EXERCISE DIRECTIONS
Counting only lines that contain "matmul", state the total found in the material below. Add nothing else.

#### DATA LISTING

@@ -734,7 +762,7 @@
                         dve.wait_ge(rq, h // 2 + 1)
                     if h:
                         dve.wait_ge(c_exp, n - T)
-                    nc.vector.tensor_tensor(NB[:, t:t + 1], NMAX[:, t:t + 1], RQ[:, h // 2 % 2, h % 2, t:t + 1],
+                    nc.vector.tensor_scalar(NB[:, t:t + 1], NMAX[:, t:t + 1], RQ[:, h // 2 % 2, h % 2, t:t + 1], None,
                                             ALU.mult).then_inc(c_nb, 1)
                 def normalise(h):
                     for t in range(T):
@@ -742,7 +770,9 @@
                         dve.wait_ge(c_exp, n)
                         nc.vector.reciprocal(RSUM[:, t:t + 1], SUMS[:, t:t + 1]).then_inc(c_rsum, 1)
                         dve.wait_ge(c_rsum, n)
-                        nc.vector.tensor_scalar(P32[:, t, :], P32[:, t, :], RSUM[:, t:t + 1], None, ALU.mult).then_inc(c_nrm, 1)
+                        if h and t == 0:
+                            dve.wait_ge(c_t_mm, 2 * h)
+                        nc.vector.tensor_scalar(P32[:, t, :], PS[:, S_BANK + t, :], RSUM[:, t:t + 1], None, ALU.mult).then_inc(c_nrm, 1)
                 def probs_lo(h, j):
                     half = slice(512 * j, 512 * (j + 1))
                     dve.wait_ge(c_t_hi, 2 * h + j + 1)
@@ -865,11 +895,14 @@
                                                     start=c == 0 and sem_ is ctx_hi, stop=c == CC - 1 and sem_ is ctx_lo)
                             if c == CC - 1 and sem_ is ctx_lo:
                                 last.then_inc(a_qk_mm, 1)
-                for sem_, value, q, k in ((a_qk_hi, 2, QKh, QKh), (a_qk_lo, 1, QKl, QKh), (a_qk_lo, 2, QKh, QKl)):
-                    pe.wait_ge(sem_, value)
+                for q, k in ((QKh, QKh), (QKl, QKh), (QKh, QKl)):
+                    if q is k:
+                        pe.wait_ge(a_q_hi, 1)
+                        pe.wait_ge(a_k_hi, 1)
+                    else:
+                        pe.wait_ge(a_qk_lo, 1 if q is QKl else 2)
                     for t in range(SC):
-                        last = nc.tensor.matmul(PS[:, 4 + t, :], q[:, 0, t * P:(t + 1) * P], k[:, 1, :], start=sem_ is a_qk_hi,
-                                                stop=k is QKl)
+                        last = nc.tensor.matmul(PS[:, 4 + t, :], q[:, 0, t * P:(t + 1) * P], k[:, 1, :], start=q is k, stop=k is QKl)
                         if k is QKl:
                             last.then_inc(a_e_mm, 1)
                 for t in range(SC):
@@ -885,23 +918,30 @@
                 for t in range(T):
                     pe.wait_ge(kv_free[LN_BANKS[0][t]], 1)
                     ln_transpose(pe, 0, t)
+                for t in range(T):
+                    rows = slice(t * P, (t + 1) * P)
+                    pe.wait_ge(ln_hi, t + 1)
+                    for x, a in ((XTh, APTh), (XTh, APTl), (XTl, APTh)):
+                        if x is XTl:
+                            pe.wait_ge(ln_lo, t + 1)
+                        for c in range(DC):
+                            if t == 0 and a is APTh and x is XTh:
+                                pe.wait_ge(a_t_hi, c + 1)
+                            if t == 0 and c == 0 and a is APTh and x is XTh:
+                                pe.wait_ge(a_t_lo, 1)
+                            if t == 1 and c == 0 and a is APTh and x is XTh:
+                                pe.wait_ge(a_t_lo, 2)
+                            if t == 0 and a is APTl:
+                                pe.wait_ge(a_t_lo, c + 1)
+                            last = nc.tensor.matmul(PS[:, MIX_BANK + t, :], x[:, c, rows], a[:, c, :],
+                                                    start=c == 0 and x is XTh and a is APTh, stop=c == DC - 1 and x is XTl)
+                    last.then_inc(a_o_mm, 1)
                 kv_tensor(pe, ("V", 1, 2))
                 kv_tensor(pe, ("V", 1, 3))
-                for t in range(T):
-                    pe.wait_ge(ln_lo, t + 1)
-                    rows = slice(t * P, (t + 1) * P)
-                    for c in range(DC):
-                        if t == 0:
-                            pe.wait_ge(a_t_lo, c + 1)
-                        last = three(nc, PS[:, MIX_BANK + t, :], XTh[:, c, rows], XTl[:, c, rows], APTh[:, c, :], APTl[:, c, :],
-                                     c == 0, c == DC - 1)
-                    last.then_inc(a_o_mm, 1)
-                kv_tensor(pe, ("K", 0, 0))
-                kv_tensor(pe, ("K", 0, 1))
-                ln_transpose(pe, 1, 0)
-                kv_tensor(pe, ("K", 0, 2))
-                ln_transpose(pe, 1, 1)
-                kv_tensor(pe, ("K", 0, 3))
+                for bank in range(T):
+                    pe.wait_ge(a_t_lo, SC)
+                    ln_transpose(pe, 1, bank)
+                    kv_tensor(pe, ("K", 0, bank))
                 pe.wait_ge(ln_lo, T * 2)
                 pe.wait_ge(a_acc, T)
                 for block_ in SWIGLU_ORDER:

########

ANSWER TO THIS PROBLEM
3